William Kentridge gave the city of Rome a birthday present to remember yesterday, 21 April, at the inauguration of his monumental mural along the right bank of the river Tiber, Triumphs and Laments. The date marked the Natale di Roma, the anniversary of the capital’s legendary founding in 753BC. The 550m-long frieze depicting a procession of more than 80 figures from Roman mythology to the present is the South African artist’s largest public work to date. To celebrate its launch, Kentridge and his long-time collaborator, the composer Philip Miller, have devised a series of performances featuring live shadow play and more than 40 musicians, which continue tonight, 22 April.

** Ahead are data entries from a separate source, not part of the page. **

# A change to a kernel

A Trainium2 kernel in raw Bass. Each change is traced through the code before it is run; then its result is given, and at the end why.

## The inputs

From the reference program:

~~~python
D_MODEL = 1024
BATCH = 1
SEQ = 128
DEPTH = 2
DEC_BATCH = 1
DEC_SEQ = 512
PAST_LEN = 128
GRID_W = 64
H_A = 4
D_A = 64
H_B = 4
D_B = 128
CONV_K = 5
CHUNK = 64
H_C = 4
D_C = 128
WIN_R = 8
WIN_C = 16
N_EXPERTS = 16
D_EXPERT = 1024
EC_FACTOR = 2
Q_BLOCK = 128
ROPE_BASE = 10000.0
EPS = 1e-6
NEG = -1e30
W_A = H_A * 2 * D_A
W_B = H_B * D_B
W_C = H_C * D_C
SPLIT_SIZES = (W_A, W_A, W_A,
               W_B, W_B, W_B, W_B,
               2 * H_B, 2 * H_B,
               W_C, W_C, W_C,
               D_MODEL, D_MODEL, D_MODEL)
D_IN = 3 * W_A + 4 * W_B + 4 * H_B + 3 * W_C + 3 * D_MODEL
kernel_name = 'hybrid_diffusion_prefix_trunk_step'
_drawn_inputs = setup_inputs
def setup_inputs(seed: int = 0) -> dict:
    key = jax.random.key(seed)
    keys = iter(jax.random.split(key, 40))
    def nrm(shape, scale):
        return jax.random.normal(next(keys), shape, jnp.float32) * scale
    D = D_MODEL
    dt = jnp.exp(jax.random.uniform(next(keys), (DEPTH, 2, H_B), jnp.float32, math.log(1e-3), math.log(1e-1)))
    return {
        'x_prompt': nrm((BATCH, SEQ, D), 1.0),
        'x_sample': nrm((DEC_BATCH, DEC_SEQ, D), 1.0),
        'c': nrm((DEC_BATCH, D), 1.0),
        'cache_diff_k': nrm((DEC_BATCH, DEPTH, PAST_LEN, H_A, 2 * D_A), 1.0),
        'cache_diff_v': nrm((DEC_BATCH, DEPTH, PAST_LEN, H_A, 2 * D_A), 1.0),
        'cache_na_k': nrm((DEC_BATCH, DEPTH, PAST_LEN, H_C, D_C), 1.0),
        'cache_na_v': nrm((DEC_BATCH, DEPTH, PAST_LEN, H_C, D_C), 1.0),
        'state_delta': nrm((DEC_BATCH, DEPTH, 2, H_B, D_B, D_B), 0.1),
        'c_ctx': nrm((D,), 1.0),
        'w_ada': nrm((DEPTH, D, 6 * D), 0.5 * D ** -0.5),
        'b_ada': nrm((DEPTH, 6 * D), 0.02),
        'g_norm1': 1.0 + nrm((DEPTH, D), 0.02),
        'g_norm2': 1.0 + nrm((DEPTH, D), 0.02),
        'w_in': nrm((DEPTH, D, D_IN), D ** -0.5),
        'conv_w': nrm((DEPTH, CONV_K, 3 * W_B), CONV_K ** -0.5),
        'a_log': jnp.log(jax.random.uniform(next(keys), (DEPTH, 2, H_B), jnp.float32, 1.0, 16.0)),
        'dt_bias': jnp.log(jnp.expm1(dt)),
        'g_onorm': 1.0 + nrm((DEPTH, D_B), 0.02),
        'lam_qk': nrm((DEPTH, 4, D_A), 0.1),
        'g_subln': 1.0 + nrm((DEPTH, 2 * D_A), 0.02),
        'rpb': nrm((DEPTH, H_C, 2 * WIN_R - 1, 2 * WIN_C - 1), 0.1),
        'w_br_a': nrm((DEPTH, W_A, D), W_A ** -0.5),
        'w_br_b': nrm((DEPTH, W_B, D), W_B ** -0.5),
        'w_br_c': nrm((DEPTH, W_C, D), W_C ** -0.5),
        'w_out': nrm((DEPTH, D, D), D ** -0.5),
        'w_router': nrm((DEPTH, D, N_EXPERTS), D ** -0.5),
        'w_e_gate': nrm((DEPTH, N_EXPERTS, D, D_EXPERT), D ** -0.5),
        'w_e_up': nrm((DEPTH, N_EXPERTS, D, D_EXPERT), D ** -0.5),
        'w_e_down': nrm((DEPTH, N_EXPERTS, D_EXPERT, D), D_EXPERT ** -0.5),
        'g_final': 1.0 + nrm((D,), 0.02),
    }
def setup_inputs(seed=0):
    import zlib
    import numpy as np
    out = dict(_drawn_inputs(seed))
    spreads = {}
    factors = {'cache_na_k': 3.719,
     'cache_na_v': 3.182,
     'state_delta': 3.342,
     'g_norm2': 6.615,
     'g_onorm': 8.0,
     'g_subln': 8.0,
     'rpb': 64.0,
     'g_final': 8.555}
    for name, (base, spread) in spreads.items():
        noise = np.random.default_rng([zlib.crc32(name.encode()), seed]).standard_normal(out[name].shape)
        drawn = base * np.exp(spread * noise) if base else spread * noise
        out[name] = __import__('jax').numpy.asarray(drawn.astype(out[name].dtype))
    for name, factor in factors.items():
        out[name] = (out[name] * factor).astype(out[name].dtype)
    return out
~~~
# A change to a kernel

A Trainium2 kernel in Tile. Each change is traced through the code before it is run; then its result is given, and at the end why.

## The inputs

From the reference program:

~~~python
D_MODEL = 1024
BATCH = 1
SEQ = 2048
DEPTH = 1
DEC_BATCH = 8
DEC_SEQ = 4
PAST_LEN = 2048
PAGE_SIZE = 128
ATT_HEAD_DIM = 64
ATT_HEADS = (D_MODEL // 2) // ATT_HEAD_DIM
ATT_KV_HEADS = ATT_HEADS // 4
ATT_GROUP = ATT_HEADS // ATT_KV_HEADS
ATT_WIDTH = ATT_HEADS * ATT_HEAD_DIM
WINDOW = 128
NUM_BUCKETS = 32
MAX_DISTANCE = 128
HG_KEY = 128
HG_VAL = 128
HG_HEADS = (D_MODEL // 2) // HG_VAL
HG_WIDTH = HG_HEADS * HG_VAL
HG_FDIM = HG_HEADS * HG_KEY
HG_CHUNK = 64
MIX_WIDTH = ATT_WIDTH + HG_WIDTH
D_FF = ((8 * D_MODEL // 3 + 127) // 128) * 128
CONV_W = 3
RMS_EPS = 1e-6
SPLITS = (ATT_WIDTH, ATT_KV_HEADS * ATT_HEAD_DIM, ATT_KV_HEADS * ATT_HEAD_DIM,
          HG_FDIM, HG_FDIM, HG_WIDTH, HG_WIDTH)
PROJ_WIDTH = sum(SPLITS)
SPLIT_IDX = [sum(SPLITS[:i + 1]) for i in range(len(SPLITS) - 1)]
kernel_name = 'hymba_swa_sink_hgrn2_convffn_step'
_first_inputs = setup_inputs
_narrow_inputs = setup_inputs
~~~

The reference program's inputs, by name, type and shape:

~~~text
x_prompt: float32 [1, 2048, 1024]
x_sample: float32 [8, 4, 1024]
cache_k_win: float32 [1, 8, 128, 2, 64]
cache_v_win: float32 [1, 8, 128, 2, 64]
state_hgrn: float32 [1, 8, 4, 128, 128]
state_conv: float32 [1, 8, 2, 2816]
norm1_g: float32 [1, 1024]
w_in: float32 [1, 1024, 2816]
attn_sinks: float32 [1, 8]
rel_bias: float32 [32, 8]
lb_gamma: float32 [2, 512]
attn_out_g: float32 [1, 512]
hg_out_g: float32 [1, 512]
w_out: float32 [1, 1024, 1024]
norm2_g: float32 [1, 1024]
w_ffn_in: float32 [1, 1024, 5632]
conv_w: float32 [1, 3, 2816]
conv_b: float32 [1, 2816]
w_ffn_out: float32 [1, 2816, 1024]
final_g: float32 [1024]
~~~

The figures, which are up to 12m high, chart the city’s historic victories and defeats, ranging from Romulus and Remus to Pier Paolo Pasolini, the filmmaker, writer and intellectual who was murdered outside Rome in 1975. “I’m not interested in telling a chronological history of Rome,” Kentridge has said, choosing instead to present “fragments [from which the public] can reconstruct a possible history”.
The dark silhouettes were created from the layers of accumulated grime on the naturally pale travertine embankment wall by applying high-pressure water jets to giant plastic stencils, a technique better known to street art as “reverse graffiti”. The images will be temporary, gradually fading and disappearing after three to five years as the pollution builds up again.
The project, which is supported by the artists’ dealers, Marian Goodman Gallery, Galleria Lia Rumma and Goodman Gallery, has been a long time coming. Kristin Jones, the head of Tevereterno, a non-profit organisation campaigning for the cultural regeneration of the Tiber waterfront, first approached Kentridge with the idea more than a decade ago. Securing permission from Rome’s municipal and regional public authorities has been “the real colossal project”, the artist told the Italian news agency Ansa.
In return, Rome’s museums are paying tribute to Kentridge. More than 80 of the artist’s preparatory works for Triumphs and Laments are on show at the Museo d’Arte Contemporanea Roma (MACRO), including charcoal sketches first presented in the Italian pavilion at the Venice Biennale last year, unseen drawings in ink and pastel and cut-out shadow puppets that will be carried by performers at the inauguration (until 2 October). The Maxxi, meanwhile, is showing all six of the works it holds by Kentridge in its new collection displays.